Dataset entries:

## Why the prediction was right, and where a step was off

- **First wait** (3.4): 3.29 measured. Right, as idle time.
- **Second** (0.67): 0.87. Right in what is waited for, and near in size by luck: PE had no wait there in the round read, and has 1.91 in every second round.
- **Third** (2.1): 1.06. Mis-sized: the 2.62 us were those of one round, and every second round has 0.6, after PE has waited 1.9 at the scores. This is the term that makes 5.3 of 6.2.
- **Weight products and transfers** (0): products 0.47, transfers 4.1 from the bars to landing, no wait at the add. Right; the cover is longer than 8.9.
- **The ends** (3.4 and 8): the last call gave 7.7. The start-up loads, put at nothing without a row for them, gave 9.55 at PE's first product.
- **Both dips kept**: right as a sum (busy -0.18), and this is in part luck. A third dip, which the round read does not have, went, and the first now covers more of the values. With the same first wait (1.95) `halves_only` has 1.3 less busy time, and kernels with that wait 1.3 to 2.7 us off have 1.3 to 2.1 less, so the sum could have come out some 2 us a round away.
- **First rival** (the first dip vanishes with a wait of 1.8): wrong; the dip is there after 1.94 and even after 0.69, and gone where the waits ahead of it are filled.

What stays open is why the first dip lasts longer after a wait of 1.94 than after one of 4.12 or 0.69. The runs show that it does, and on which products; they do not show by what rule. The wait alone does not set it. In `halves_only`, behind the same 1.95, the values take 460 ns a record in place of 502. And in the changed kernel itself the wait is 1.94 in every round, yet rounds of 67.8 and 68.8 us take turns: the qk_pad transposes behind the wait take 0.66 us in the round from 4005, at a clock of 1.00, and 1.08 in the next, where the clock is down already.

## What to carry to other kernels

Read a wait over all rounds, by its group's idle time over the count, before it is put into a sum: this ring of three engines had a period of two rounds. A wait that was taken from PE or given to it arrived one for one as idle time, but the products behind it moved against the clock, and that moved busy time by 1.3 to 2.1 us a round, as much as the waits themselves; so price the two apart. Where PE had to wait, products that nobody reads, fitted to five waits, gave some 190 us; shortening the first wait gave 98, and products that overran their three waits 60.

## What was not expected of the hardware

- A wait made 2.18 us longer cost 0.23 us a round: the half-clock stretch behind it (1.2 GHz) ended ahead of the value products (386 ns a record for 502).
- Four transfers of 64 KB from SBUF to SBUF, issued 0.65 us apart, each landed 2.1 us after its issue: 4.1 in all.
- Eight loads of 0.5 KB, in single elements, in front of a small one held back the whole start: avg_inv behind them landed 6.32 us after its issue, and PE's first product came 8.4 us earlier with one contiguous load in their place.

(Work required): Scan the records above for the string "there", then select every line that holds it.

(Solved exercise):
- **Second** (0.67): 0.87. Right in what is waited for, and near in size by luck: PE had no wait there in the round read, and has 1.91 in every second round.
- **First rival** (the first dip vanishes with a wait of 1.8): wrong; the dip is there after 1.94 and even after 0.69, and gone where the waits ahead of it are filled.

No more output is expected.